What you will do:
In the entries that follow, find the line containing "The near version lacks"; from there, copy every line exactly through the line containing "The trace in".

Input:
▼

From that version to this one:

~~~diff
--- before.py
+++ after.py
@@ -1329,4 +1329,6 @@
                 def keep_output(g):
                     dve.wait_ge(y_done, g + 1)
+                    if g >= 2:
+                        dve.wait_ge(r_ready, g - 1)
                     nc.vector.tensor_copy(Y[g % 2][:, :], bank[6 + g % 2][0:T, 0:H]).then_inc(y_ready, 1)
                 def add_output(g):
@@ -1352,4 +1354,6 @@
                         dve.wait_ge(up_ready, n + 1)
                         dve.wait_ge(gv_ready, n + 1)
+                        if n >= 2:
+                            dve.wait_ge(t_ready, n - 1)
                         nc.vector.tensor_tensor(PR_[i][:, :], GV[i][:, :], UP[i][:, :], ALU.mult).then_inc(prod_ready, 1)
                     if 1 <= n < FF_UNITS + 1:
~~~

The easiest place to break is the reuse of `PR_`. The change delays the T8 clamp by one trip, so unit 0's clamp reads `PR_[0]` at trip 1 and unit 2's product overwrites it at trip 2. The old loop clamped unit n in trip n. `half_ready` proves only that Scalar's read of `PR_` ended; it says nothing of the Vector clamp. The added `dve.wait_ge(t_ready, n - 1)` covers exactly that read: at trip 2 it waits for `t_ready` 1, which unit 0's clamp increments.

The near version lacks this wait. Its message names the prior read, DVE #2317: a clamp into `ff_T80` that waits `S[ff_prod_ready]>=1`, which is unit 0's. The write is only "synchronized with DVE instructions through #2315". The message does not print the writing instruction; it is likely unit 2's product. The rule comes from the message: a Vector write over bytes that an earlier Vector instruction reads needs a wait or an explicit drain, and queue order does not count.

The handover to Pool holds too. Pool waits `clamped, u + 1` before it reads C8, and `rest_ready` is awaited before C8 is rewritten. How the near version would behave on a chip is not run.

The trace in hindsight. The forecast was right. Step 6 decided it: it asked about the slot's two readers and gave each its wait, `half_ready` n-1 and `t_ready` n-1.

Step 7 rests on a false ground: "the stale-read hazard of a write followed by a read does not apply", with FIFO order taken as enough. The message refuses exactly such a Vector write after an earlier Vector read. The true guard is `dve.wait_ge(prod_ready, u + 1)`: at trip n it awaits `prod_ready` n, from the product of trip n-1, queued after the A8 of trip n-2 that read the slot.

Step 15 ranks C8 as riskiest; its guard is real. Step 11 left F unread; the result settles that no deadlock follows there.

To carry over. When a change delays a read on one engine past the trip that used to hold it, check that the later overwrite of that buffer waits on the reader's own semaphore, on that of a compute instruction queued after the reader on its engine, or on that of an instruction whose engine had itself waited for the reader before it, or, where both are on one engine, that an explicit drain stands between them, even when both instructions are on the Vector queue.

▲

Solution to the problem:
The near version lacks this wait. Its message names the prior read, DVE #2317: a clamp into `ff_T80` that waits `S[ff_prod_ready]>=1`, which is unit 0's. The write is only "synchronized with DVE instructions through #2315". The message does not print the writing instruction; it is likely unit 2's product. The rule comes from the message: a Vector write over bytes that an earlier Vector instruction reads needs a wait or an explicit drain, and queue order does not count.

The handover to Pool holds too. Pool waits `clamped, u + 1` before it reads C8, and `rest_ready` is awaited before C8 is rewritten. How the near version would behave on a chip is not run.

The trace in hindsight. The forecast was right. Step 6 decided it: it asked about the slot's two readers and gave each its wait, `half_ready` n-1 and `t_ready` n-1.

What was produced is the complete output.